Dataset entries
##############################

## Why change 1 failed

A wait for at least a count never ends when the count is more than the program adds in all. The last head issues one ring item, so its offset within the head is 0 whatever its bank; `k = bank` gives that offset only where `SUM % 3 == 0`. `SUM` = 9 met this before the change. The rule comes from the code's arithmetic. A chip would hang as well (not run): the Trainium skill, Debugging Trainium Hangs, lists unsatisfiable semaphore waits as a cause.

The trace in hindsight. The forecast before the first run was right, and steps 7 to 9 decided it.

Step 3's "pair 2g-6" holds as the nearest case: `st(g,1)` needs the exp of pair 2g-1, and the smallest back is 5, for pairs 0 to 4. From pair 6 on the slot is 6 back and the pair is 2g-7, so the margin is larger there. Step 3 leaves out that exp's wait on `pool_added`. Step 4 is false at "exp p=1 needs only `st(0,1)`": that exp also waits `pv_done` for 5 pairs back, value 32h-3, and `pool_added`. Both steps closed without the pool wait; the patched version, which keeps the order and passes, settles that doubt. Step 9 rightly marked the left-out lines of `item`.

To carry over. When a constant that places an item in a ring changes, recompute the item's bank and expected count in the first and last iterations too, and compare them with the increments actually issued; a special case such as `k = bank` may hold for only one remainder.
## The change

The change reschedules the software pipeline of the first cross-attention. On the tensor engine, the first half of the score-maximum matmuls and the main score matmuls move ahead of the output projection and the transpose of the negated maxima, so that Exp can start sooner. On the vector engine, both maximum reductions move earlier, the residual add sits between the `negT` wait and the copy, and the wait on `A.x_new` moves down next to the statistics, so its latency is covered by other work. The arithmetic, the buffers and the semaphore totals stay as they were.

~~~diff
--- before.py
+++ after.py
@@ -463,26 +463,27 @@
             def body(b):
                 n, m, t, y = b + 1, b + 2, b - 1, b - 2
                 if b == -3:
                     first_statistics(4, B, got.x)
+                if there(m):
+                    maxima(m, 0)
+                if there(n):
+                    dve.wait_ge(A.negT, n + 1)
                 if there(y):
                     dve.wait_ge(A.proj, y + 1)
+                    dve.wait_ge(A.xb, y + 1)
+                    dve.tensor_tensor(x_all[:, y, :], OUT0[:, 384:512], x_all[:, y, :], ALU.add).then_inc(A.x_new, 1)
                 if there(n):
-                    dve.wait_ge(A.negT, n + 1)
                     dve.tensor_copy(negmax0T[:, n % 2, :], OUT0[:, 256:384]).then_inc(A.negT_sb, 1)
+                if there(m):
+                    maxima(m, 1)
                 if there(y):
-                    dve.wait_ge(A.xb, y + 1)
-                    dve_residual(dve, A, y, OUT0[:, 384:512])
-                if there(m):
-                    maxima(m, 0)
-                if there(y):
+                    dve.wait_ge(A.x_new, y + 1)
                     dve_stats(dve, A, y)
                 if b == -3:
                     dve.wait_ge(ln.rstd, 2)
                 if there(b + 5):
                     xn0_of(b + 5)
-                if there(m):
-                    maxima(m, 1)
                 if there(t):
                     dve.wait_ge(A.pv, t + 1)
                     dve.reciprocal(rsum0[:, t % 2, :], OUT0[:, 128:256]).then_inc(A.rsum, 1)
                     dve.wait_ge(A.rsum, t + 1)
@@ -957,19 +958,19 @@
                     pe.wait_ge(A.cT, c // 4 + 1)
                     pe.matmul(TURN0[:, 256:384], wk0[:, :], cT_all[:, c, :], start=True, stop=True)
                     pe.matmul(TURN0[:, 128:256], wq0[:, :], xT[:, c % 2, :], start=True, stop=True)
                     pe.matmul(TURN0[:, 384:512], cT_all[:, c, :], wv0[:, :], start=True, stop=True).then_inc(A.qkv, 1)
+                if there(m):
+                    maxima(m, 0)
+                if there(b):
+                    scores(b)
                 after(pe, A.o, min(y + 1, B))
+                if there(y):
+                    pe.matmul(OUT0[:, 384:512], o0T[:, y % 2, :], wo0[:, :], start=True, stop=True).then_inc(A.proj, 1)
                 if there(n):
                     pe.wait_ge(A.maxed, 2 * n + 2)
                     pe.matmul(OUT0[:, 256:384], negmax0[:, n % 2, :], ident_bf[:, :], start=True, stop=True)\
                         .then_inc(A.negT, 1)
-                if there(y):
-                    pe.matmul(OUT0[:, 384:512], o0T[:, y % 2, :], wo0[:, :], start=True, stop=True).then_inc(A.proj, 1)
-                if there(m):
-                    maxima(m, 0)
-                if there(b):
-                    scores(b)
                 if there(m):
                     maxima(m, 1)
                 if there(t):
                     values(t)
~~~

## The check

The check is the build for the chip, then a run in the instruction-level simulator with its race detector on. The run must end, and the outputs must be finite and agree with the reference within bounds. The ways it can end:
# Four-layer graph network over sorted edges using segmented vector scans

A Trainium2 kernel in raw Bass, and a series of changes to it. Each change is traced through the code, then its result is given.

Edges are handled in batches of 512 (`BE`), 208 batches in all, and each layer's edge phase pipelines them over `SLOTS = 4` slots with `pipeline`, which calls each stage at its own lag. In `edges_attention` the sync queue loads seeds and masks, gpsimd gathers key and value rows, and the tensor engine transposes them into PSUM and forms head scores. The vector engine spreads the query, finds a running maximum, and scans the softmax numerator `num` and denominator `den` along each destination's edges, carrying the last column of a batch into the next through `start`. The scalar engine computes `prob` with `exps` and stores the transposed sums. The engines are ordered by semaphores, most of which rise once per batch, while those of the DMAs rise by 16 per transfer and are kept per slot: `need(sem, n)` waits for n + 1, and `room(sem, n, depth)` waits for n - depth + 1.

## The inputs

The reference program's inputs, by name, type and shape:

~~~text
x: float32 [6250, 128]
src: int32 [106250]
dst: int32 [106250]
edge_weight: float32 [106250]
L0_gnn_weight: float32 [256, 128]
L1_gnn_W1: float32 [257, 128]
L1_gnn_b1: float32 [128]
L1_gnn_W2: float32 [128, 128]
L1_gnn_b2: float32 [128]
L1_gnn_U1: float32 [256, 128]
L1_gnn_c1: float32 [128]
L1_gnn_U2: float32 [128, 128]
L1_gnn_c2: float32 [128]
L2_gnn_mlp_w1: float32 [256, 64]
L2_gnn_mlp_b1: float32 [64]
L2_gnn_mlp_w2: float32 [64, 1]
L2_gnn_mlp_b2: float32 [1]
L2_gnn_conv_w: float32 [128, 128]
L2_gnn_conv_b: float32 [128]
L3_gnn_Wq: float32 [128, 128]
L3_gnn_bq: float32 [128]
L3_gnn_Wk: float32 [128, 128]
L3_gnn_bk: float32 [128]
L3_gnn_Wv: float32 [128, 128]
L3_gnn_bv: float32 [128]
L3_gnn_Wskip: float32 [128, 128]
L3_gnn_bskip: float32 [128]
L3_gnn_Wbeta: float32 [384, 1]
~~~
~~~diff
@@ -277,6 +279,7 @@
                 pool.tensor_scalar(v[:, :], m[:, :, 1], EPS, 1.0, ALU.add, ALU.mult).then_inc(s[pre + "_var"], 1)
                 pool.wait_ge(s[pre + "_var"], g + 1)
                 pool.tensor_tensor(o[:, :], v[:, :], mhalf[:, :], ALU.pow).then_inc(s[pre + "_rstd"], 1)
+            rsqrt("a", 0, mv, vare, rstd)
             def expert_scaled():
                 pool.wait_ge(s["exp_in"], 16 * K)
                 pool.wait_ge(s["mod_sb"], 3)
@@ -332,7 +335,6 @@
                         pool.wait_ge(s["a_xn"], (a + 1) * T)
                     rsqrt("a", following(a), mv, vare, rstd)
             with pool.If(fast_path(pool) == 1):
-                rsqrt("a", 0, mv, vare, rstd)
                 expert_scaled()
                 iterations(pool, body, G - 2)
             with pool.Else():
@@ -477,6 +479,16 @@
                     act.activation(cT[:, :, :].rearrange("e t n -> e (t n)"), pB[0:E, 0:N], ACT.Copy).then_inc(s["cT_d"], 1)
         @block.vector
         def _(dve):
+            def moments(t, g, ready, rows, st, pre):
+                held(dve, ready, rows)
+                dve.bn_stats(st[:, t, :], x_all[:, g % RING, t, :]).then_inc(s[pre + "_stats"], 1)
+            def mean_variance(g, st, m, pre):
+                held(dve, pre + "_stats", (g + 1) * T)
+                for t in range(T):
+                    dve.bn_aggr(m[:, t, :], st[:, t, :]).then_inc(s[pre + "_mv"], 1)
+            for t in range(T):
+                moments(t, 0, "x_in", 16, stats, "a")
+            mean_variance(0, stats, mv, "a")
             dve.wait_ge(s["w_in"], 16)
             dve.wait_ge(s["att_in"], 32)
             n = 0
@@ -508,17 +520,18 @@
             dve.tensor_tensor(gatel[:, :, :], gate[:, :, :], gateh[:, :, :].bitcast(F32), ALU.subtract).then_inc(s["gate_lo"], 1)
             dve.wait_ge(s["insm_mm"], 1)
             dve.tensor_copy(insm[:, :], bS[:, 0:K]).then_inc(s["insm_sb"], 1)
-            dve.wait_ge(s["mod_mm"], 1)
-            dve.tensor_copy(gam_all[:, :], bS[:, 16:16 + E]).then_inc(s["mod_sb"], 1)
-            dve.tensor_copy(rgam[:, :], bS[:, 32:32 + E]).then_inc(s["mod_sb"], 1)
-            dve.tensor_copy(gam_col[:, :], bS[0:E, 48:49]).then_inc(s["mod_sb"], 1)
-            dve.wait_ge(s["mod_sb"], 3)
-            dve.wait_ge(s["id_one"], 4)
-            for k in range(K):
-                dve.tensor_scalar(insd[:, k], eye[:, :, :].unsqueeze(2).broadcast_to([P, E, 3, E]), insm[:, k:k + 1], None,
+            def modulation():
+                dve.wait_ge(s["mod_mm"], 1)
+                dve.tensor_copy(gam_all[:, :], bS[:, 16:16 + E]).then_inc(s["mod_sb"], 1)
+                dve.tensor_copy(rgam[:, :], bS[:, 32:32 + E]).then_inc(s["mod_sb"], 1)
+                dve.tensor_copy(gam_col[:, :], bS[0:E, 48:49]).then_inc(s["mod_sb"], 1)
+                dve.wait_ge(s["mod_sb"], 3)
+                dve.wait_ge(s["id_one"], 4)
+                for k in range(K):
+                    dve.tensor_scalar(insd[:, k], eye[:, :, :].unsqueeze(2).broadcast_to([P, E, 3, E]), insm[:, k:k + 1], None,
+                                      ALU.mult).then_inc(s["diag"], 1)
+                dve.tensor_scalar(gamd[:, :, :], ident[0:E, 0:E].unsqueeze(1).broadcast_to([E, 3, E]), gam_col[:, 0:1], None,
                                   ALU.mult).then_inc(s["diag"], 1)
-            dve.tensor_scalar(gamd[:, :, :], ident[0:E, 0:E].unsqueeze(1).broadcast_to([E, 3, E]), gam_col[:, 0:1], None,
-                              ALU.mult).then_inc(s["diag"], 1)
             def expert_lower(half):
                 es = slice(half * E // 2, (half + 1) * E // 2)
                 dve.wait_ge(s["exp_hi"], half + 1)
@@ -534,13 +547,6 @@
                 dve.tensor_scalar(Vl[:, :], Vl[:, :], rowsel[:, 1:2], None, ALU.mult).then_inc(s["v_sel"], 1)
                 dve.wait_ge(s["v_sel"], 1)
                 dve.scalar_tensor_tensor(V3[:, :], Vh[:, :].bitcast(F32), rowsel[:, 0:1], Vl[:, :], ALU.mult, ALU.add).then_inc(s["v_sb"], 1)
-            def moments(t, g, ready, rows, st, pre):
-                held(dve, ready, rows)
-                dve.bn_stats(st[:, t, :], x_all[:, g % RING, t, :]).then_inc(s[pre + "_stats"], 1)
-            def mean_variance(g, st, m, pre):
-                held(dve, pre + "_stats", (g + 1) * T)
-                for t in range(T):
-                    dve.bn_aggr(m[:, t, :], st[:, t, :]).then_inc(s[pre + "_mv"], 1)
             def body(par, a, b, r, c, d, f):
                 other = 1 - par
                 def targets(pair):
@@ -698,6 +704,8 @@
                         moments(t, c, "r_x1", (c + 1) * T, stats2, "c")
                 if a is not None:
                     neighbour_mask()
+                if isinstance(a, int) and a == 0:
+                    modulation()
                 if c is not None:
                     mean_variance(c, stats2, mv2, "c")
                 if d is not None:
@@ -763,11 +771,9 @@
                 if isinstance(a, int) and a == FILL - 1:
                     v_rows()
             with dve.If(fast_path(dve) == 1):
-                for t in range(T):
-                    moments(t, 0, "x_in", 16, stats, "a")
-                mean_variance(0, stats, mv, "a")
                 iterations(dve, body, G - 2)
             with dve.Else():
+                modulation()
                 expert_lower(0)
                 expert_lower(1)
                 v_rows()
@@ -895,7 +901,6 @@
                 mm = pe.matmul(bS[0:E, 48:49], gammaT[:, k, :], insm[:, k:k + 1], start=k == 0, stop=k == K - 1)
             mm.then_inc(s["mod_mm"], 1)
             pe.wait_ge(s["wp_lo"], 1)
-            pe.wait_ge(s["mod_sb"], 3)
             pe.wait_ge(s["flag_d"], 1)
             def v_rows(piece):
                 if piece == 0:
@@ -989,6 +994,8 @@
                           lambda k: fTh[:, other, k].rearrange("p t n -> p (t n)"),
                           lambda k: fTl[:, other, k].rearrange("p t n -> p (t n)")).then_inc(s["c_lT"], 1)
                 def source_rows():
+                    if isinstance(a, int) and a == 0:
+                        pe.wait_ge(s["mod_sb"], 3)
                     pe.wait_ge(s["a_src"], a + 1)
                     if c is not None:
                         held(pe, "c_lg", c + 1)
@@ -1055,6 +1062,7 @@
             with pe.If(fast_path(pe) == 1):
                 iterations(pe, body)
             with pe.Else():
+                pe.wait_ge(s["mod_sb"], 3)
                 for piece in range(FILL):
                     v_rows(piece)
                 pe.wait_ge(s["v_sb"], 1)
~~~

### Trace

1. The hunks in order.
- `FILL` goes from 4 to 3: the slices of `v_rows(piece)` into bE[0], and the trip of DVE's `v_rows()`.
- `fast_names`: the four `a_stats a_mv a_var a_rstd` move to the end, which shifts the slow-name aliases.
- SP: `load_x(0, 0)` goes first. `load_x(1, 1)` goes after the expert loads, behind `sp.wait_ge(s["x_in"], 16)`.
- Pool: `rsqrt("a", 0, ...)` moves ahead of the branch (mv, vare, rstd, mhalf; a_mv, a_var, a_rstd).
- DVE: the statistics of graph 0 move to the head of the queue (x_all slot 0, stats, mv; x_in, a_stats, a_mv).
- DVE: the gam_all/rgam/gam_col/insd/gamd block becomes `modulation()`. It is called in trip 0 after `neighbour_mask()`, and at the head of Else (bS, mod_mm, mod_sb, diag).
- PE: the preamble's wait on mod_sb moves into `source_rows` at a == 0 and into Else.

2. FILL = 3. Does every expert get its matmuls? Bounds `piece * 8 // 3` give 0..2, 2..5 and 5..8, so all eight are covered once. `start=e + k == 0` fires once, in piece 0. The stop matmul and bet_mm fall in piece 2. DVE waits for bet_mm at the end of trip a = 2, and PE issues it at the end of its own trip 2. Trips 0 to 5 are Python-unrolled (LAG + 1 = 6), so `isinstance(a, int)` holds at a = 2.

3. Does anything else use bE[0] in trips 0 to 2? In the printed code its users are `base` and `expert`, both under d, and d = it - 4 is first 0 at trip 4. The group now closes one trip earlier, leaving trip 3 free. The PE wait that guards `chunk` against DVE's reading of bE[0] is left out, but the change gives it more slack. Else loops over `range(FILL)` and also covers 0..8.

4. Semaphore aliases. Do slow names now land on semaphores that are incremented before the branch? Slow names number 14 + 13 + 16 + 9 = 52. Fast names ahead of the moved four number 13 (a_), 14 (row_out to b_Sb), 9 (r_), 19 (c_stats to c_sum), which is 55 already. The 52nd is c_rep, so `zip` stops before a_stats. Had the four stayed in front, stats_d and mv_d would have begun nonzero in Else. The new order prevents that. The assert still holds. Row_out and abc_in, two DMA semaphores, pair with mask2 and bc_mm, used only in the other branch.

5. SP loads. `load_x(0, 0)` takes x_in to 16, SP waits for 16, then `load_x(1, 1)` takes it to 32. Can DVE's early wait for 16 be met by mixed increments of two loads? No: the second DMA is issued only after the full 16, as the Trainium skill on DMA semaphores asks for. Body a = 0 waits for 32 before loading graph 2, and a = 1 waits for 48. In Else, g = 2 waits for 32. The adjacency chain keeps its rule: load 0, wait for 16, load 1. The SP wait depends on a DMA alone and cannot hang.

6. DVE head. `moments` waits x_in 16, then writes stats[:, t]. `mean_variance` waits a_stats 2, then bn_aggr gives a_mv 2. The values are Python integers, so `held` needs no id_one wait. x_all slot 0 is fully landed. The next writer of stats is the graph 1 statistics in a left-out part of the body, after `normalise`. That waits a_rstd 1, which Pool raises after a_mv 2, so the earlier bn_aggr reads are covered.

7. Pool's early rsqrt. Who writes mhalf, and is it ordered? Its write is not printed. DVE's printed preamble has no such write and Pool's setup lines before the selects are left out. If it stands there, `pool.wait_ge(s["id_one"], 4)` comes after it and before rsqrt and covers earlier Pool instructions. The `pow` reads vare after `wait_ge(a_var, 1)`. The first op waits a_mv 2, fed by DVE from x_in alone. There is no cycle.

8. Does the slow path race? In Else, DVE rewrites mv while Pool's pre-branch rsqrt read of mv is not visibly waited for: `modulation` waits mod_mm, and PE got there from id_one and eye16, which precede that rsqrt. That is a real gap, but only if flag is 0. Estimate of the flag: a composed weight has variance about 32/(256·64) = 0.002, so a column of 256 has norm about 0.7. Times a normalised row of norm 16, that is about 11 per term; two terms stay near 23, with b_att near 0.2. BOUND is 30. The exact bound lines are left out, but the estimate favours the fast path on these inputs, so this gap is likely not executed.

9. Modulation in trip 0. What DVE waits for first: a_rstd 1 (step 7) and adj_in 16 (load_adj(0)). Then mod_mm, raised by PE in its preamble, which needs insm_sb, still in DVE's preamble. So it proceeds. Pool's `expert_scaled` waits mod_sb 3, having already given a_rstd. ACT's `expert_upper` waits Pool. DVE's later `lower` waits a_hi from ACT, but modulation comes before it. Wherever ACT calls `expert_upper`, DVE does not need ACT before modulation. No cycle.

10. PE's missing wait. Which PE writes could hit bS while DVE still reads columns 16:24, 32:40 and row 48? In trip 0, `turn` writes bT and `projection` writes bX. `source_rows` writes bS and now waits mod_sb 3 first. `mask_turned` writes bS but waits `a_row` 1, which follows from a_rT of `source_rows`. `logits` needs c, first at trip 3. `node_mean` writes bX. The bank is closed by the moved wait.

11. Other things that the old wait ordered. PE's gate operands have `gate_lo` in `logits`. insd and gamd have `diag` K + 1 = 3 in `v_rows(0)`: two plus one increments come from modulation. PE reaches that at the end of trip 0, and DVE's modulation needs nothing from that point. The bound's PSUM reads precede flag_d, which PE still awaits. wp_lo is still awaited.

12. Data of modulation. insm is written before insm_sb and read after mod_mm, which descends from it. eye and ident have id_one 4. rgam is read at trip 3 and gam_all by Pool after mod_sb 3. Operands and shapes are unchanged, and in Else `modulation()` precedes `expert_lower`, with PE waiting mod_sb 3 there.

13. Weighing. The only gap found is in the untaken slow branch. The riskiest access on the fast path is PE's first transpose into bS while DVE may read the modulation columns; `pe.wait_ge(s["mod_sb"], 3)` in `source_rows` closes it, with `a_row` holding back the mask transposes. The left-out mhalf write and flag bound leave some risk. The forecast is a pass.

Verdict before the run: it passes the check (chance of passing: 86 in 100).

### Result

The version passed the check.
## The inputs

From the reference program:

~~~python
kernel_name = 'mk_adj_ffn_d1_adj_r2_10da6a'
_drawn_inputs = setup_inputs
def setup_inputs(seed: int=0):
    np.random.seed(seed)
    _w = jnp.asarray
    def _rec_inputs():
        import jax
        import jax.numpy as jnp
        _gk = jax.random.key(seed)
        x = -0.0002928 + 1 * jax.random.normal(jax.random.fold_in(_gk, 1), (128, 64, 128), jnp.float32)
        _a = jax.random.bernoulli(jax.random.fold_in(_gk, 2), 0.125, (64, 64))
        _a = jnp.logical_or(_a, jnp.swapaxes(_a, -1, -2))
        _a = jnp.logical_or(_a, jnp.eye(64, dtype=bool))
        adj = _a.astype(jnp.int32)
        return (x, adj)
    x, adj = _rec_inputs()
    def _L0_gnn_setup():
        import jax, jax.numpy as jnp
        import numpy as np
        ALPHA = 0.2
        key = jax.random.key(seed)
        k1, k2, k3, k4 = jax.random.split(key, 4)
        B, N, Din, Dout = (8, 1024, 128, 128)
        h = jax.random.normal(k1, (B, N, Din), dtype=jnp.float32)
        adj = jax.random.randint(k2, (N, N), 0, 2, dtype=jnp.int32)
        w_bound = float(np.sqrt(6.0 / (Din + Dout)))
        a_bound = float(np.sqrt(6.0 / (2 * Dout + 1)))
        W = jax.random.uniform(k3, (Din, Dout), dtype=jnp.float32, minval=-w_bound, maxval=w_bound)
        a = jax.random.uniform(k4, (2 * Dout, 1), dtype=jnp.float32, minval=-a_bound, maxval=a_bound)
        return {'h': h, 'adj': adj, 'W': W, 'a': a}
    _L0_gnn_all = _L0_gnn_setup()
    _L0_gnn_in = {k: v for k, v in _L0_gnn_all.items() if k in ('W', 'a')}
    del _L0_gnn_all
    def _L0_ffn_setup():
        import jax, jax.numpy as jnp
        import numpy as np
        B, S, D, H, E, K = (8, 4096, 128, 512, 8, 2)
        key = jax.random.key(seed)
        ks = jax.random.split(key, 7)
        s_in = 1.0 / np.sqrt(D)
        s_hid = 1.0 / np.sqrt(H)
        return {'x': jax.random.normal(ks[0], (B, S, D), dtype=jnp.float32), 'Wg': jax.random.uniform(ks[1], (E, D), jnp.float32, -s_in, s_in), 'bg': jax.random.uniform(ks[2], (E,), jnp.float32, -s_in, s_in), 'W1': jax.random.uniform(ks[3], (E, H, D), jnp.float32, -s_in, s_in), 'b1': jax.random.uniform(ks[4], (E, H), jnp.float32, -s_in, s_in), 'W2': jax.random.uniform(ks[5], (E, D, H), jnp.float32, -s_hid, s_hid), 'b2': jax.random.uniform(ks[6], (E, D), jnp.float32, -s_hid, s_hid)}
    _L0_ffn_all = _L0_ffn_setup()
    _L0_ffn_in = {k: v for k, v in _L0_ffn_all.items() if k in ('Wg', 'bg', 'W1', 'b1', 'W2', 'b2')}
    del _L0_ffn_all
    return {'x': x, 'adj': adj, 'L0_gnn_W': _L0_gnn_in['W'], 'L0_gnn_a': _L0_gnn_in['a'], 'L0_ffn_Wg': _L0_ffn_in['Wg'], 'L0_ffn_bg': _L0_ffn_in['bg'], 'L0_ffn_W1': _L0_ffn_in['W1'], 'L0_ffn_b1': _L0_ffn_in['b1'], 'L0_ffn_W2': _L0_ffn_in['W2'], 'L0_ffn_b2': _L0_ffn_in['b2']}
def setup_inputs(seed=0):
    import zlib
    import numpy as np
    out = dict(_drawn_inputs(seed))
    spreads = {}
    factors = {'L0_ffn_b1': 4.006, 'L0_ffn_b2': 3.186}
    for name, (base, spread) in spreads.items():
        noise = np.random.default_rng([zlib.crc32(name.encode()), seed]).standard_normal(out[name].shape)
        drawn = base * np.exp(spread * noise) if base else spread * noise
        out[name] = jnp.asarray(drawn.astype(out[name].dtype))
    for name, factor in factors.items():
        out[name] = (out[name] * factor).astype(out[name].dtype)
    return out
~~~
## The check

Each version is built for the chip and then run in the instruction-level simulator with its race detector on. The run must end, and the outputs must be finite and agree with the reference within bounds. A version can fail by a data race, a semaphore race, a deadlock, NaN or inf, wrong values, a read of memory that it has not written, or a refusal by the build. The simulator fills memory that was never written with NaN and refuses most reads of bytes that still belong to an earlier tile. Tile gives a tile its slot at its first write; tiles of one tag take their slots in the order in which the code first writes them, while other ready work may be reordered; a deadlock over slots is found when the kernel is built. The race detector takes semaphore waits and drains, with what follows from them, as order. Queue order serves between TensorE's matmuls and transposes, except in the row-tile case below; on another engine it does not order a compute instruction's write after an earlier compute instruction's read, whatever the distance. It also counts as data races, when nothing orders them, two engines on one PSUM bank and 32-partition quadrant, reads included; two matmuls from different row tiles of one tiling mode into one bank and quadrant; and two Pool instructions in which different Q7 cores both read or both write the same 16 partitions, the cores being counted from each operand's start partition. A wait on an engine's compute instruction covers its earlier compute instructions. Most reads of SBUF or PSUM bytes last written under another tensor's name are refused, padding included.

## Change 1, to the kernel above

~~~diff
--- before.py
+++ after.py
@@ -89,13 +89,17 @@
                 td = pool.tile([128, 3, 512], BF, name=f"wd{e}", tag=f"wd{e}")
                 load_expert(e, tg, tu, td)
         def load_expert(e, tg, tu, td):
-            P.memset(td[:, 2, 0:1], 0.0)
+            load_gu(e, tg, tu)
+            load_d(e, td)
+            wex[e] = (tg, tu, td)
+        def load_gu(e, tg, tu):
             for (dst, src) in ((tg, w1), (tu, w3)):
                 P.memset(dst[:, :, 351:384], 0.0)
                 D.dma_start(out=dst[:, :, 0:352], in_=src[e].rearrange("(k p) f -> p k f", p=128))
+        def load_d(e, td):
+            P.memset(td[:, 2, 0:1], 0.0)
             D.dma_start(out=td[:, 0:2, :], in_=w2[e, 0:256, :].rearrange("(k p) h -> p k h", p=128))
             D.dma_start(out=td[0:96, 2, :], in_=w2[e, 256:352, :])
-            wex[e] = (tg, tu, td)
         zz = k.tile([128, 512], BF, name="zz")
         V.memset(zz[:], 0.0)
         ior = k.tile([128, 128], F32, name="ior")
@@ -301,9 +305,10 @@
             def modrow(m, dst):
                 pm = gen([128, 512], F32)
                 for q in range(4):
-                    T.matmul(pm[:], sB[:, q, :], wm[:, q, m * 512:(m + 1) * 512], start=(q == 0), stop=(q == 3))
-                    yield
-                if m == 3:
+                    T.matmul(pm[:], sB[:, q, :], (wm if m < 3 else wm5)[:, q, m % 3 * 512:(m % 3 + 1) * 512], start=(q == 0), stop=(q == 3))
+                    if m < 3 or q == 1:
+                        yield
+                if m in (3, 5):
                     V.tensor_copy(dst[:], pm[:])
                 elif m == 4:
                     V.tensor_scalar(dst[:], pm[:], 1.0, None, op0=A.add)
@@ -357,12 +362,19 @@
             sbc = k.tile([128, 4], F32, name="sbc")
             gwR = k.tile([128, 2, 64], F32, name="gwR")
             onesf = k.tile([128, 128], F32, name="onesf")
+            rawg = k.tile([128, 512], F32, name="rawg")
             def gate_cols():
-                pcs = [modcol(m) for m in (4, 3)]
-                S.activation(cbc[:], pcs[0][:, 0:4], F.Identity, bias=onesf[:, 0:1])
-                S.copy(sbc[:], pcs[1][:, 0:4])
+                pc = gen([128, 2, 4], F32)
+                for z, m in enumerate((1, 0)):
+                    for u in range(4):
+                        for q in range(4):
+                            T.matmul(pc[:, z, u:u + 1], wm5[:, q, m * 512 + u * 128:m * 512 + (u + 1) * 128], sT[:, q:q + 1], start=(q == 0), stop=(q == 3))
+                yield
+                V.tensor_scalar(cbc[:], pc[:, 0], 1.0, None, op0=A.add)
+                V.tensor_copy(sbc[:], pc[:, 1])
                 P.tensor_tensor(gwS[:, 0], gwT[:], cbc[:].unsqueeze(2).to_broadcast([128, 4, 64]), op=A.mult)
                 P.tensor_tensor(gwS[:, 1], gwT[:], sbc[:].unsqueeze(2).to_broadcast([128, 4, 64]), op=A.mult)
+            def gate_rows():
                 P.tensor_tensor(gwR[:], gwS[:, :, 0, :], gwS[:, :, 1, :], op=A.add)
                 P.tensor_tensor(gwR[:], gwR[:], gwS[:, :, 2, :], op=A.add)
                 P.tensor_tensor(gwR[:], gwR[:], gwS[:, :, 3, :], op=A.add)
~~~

##############################

* [Work task]:
Gather from the data above every line with the string "cycle".

* [Output of the exercise]:
7. Pool's early rsqrt. Who writes mhalf, and is it ordered? Its write is not printed. DVE's printed preamble has no such write and Pool's setup lines before the selects are left out. If it stands there, `pool.wait_ge(s["id_one"], 4)` comes after it and before rsqrt and covers earlier Pool instructions. The `pow` reads vare after `wait_ge(a_var, 1)`. The first op waits a_mv 2, fed by DVE from x_in alone. There is no cycle.
9. Modulation in trip 0. What DVE waits for first: a_rstd 1 (step 7) and adj_in 16 (load_adj(0)). Then mod_mm, raised by PE in its preamble, which needs insm_sb, still in DVE's preamble. So it proceeds. Pool's `expert_scaled` waits mod_sb 3, having already given a_rstd. ACT's `expert_upper` waits Pool. DVE's later `lower` waits a_hi from ACT, but modulation comes before it. Wherever ACT calls `expert_upper`, DVE does not need ACT before modulation. No cycle.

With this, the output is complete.